Propanoic acid, \(\mathrm{C}_{2} \mathrm{H}_{5} \mathrm{COOH},\) is a weak acid. Write the expression defining its acid-ionization constant.

Short Answer

Expert verified
The acid-ionization constant (\(K_a\)) for propanoic acid \(\mathrm{C}_{2}\mathrm{H}_{5} \mathrm{COOH}\) is \[K_a = \frac {[C_2H_5COO^-][H^+]} {[C_2H_5COOH]}\].

Step by step solution

01

Write down the ionization equation for Propanoic acid

In water, propanoic acid ionizes to give propanoate ion and hydronium ion. This ionization can be represented as follows: \[C_2H_5COOH \leftrightarrow C_2H_5COO^- + H^+\]. Here, \(C_2H_5COOH\) is the propanoic acid, \(C_2H_5COO^-\) is the propanoate ion and \(H^+\) is the hydronium ion.
02

Derive the expression for the acid-ionization constant (\(K_a\))

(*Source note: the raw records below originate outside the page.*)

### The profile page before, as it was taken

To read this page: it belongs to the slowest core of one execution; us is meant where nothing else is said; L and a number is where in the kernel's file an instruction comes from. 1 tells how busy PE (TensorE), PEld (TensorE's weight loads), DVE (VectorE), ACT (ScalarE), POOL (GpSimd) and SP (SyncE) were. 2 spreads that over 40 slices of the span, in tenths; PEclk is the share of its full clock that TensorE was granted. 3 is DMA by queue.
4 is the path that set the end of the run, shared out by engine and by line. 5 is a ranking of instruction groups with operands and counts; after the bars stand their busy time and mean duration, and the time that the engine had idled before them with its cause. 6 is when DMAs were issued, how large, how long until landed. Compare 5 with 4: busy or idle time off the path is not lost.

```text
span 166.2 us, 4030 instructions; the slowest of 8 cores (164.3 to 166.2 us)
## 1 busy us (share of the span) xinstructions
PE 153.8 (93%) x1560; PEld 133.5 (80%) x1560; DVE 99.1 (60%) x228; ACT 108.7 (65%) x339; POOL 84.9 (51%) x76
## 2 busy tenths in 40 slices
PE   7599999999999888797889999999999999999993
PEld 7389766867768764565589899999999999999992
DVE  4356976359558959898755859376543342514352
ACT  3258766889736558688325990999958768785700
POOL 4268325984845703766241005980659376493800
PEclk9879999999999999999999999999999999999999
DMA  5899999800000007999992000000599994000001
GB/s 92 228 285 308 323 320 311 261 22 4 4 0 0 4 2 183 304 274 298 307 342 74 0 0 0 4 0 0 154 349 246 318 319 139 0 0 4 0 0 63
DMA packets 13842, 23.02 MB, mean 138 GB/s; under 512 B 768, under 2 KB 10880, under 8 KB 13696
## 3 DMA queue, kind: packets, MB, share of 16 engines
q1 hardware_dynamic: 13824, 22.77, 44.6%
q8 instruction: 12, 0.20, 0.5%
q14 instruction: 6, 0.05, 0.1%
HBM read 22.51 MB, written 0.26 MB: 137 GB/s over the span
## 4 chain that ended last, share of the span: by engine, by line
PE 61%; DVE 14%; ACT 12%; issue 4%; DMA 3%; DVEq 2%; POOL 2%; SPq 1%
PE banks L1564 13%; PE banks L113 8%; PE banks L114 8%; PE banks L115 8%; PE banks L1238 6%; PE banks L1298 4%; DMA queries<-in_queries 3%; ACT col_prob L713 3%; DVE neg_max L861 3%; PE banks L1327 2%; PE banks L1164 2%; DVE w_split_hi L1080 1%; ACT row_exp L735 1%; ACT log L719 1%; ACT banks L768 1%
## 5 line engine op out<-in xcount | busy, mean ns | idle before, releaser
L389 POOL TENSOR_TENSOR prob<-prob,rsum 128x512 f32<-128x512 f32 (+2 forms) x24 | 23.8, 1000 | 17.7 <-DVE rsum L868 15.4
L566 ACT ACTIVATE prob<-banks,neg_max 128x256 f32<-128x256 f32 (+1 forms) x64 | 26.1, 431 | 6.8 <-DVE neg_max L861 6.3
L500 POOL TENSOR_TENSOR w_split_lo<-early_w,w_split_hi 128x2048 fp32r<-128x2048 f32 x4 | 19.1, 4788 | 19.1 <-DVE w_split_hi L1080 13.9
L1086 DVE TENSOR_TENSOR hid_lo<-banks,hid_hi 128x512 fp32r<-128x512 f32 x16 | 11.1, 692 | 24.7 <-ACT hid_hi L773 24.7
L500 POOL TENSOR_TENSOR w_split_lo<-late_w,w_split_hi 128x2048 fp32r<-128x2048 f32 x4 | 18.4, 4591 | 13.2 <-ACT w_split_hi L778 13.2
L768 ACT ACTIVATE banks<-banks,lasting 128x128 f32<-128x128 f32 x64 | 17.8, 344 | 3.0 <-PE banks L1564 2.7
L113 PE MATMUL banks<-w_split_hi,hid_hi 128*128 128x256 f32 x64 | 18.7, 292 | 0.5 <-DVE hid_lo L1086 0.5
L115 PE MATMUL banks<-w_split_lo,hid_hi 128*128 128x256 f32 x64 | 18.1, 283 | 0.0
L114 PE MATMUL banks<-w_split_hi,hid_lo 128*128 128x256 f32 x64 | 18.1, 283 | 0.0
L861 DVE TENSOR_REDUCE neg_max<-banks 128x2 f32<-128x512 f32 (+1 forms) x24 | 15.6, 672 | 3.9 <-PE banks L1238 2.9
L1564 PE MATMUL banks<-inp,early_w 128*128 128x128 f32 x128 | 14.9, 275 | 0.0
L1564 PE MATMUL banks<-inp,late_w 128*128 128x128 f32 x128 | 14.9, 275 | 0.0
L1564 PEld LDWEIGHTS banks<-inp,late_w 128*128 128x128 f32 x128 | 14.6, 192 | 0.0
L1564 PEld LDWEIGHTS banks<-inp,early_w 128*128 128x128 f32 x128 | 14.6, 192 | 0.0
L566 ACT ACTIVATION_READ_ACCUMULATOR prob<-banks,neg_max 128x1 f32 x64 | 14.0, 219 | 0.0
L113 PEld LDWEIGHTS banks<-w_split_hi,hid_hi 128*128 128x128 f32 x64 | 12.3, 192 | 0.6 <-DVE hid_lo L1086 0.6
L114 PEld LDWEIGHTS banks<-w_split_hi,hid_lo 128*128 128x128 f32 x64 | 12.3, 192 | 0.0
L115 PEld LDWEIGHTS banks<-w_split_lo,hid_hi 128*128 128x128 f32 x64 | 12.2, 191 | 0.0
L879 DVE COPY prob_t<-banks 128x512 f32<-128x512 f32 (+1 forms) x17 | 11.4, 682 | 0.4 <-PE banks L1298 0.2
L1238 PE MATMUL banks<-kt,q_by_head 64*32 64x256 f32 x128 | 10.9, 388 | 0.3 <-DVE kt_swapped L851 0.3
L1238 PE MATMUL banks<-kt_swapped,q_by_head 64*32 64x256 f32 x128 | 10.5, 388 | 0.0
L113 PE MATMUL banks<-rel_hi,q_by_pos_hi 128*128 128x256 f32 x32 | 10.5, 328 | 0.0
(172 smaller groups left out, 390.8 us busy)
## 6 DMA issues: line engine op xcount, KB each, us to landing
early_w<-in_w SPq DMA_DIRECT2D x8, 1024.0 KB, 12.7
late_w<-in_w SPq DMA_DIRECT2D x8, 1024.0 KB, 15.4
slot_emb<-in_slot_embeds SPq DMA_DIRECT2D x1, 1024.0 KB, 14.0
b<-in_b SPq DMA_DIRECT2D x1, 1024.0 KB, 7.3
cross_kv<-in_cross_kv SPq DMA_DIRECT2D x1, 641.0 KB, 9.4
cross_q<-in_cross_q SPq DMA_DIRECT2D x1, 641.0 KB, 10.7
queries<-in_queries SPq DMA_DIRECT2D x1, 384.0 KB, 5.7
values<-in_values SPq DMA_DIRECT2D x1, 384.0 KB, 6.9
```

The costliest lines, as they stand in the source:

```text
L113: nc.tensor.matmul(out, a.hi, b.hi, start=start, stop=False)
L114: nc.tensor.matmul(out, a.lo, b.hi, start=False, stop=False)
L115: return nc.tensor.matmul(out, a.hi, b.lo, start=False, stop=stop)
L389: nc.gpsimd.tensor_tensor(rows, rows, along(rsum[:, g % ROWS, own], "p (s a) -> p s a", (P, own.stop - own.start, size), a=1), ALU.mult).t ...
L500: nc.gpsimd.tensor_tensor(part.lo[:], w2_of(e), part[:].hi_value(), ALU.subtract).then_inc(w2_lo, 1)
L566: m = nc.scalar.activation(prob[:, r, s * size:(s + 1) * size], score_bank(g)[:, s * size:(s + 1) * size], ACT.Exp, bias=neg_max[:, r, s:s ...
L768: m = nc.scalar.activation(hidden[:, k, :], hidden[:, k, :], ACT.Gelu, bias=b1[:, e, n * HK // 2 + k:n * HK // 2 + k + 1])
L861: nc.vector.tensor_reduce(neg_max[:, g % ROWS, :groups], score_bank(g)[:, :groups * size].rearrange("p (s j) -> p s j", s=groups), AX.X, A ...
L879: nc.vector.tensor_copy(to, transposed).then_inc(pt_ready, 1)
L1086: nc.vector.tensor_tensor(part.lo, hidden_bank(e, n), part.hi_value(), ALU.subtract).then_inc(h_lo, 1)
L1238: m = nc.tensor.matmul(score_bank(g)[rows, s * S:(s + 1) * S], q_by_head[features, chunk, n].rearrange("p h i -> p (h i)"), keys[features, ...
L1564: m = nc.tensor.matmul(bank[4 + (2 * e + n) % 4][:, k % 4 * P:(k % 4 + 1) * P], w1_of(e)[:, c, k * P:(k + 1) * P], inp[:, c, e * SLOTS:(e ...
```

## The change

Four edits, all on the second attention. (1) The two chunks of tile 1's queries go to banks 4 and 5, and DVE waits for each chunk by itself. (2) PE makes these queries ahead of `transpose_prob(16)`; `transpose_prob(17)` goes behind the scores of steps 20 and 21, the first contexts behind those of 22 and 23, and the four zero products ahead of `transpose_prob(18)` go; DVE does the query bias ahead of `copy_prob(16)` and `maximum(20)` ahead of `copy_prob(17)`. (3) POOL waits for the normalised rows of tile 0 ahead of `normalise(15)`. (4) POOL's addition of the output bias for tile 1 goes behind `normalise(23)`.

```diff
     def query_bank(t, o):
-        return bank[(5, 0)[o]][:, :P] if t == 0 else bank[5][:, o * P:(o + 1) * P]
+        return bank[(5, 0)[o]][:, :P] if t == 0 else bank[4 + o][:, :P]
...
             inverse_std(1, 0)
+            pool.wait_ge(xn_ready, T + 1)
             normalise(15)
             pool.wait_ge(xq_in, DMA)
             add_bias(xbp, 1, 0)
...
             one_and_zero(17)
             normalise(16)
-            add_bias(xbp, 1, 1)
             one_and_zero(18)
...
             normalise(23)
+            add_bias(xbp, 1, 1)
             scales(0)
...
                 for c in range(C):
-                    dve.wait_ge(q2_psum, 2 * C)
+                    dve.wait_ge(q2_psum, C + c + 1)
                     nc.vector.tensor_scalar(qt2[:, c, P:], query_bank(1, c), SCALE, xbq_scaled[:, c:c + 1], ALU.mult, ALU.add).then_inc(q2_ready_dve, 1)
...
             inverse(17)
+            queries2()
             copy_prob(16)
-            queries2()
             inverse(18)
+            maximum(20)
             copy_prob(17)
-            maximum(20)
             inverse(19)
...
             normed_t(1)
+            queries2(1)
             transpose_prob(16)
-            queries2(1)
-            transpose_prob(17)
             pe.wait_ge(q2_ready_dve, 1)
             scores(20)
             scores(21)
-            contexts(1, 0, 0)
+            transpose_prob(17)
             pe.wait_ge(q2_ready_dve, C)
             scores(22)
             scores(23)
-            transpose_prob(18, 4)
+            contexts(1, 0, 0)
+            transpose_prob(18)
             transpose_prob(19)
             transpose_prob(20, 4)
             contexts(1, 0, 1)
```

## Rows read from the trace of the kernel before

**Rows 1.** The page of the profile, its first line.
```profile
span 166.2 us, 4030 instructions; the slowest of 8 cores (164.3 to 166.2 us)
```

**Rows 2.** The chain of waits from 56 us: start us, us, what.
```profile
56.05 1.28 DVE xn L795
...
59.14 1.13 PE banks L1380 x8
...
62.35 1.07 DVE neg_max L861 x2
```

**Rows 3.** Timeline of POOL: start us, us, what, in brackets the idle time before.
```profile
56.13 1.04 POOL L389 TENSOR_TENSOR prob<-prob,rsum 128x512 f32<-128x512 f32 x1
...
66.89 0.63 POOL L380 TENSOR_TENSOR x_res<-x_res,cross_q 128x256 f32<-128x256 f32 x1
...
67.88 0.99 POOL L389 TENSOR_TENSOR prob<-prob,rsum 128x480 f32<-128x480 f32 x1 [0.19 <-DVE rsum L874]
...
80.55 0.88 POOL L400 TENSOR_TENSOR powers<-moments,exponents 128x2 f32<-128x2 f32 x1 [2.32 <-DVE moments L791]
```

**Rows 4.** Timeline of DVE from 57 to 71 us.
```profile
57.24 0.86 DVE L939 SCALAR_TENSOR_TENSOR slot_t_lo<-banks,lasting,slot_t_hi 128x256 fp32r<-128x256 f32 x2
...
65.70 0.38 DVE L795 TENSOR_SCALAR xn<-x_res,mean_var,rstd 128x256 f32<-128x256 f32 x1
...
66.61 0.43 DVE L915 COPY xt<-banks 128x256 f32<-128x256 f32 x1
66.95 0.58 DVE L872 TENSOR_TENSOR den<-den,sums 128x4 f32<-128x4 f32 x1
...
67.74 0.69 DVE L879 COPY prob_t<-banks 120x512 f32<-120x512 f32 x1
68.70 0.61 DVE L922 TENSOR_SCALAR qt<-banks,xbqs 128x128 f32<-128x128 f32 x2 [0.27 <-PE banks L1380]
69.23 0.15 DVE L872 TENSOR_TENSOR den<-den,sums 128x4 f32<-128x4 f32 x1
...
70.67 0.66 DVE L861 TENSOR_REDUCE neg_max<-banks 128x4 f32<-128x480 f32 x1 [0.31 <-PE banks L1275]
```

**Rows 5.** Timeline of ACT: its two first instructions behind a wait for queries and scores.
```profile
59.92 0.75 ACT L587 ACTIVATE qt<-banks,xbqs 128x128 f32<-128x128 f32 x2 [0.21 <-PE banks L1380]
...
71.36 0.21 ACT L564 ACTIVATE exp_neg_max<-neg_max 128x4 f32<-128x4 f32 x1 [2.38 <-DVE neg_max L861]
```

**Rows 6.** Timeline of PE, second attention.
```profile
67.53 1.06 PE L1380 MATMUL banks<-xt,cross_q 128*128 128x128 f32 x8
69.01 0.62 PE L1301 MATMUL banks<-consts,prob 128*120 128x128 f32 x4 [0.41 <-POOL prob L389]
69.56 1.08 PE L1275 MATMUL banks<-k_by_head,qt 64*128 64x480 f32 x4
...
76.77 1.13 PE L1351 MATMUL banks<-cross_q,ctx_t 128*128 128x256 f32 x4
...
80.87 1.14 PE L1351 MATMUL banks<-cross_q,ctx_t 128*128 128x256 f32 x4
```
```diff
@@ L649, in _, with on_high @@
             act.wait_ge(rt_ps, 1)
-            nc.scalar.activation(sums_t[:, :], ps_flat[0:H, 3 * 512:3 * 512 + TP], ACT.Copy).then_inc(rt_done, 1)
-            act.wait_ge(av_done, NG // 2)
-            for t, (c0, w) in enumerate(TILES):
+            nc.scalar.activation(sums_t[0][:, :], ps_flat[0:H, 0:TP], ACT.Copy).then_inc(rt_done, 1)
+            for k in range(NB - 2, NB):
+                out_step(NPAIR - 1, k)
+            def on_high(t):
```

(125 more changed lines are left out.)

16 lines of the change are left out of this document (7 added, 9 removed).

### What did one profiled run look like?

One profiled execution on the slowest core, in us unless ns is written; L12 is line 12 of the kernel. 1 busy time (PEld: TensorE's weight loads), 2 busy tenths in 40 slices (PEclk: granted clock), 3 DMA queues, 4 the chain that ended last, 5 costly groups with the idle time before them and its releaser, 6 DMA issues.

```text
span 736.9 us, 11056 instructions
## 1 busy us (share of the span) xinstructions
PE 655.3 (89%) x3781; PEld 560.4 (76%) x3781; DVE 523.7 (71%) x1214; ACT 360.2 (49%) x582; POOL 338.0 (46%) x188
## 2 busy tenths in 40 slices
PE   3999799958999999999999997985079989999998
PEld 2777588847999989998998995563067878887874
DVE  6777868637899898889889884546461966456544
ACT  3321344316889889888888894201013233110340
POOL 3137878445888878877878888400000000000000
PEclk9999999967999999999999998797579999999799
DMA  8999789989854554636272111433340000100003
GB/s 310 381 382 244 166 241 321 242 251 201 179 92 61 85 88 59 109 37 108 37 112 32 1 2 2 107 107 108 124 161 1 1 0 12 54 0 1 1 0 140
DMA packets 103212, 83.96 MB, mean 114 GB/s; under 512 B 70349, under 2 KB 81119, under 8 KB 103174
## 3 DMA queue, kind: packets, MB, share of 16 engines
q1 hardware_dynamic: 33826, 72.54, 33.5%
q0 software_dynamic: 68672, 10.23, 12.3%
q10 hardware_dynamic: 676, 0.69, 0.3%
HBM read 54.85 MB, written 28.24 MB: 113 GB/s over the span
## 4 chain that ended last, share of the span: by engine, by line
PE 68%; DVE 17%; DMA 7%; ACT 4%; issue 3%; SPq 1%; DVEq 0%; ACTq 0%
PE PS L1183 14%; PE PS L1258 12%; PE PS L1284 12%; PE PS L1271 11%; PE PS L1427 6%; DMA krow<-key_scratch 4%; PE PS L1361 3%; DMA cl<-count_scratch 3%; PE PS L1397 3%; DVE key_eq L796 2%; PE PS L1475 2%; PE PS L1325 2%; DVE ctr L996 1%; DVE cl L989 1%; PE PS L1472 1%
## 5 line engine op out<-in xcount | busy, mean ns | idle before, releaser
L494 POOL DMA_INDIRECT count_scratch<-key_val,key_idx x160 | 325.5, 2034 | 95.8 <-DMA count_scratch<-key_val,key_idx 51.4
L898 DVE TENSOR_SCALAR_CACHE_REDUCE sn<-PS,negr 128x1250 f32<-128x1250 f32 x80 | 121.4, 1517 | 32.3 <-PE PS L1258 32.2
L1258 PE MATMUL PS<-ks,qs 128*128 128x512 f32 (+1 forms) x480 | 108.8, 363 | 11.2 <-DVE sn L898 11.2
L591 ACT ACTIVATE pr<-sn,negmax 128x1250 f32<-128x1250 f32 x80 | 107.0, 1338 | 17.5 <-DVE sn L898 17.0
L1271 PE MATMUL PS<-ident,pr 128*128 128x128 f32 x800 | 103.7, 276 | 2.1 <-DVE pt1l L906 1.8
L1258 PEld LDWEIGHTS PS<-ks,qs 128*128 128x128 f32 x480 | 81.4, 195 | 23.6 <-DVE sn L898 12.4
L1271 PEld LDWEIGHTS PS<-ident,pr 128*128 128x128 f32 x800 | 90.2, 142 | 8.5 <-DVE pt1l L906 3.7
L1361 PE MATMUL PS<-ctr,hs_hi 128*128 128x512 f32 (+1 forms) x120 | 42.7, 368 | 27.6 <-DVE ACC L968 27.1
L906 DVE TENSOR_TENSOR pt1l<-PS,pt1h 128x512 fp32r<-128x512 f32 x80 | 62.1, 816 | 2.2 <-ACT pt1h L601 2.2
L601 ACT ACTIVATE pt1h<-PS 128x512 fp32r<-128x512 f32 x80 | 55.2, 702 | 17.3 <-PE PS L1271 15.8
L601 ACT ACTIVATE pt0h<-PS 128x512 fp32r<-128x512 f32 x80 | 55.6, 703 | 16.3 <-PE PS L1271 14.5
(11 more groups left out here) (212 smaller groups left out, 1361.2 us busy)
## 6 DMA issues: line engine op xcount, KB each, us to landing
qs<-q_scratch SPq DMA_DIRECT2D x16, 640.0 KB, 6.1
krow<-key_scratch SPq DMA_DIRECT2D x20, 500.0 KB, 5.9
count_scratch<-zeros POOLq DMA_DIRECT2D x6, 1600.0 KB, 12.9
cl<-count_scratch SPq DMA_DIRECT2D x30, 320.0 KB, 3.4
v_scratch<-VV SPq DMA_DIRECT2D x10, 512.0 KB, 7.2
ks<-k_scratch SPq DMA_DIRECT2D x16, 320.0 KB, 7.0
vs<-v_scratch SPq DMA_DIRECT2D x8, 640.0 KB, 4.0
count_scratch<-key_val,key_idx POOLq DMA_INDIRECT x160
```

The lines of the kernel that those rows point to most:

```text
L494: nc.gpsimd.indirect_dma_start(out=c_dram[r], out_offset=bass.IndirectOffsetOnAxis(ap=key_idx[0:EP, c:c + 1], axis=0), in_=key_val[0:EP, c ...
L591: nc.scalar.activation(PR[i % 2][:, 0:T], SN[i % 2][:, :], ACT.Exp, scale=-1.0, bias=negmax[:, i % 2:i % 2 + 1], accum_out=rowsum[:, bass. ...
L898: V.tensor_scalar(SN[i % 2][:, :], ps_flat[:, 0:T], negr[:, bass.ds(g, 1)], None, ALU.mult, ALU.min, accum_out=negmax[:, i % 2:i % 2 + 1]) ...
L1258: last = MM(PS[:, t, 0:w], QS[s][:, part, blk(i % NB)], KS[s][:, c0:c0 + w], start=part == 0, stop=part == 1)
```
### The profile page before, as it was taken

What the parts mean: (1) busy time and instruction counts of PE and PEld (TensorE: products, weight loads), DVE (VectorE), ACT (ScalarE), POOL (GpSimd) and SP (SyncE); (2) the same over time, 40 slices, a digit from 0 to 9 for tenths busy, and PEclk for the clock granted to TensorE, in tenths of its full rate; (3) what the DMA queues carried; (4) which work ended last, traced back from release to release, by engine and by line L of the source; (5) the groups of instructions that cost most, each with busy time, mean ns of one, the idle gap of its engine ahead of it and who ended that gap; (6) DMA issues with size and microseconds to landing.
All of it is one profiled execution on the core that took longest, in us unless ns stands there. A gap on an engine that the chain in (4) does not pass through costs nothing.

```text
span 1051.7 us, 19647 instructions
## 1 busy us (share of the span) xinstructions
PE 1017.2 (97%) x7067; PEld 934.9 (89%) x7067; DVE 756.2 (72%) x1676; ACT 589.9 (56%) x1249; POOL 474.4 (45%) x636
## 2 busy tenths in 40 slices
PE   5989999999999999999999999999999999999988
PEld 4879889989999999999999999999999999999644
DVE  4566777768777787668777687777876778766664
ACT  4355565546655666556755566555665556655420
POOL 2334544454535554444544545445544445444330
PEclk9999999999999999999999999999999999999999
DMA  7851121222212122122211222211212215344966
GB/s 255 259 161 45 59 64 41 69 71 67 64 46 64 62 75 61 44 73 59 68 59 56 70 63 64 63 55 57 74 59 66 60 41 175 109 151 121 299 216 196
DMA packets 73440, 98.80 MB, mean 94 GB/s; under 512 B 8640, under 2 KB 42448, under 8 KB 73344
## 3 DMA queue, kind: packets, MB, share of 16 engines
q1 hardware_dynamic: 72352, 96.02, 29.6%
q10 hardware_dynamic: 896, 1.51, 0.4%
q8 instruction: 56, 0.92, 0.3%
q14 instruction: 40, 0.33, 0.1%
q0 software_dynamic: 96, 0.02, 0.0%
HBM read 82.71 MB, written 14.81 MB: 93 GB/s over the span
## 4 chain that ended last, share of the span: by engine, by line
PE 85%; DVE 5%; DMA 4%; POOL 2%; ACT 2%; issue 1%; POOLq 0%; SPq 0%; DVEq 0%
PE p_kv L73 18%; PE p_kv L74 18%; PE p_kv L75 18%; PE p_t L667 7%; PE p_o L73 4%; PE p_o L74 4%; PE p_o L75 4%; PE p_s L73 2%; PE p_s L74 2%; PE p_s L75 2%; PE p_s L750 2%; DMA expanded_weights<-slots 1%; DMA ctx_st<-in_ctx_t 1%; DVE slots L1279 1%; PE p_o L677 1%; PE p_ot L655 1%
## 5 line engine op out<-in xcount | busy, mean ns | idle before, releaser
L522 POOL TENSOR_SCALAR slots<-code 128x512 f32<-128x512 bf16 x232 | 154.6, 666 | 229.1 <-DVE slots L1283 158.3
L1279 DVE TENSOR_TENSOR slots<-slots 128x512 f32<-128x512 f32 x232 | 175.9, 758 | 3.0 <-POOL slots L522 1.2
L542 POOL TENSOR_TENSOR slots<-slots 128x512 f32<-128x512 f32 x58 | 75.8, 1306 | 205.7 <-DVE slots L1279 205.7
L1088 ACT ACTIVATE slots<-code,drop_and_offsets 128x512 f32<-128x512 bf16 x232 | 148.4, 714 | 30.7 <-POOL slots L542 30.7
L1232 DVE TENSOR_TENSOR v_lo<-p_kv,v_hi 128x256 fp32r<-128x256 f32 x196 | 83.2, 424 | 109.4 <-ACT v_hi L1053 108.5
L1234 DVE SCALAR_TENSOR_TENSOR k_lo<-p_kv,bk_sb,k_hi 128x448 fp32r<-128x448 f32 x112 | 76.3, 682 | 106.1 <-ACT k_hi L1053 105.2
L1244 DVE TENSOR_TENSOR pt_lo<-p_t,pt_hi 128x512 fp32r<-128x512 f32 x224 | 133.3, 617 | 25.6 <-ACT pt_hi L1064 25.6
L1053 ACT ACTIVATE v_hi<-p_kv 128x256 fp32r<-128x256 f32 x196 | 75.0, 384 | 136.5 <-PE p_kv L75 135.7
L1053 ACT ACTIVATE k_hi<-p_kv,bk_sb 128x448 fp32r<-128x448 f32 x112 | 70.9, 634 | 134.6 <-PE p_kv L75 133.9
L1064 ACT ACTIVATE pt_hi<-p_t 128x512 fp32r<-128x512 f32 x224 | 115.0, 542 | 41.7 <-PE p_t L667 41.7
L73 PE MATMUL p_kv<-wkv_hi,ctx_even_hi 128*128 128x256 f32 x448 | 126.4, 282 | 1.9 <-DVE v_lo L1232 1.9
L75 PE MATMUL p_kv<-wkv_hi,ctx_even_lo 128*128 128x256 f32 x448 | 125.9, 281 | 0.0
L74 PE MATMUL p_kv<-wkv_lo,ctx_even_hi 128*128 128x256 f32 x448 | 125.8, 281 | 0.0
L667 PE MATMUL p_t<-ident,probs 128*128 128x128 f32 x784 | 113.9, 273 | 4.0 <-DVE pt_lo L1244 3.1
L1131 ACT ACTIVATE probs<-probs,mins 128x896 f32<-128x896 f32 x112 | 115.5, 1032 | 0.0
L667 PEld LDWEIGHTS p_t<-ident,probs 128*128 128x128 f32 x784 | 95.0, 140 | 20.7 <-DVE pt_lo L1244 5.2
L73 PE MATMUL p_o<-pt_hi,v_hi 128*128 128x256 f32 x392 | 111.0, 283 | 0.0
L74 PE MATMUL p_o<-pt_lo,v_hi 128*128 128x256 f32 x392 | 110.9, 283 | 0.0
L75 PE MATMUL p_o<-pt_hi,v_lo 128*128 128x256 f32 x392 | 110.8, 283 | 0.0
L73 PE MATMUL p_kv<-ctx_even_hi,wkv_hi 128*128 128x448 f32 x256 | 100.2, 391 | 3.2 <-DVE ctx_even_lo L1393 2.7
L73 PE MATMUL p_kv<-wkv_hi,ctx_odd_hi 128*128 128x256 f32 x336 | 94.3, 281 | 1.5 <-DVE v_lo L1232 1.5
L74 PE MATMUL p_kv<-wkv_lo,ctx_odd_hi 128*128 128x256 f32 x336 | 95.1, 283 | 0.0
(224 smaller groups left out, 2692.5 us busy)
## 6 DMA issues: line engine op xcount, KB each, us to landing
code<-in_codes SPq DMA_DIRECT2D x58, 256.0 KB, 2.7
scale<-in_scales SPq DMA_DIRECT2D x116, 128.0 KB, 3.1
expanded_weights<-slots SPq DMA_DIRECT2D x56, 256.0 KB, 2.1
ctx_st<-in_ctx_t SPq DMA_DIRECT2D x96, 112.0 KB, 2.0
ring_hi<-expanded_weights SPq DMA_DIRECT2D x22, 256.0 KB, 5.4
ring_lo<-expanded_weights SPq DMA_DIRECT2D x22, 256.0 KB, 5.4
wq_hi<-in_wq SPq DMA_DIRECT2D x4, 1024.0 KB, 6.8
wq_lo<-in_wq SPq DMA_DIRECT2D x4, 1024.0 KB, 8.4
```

The acid-ionization constant (\(K_a\)) for propanoic acid can be expressed as the ratio of concentrations of the products to the concentration of the reactant. Note that the acid ionization constant does not include concentration of water because water is in large excess. Therefore, the \(K_a\) is as follows: \[K_a = \frac {[C_2H_5COO^-][H^+]} {[C_2H_5COOH]}\]. The square brackets denote the equilibrium concentrations of the ions and acid.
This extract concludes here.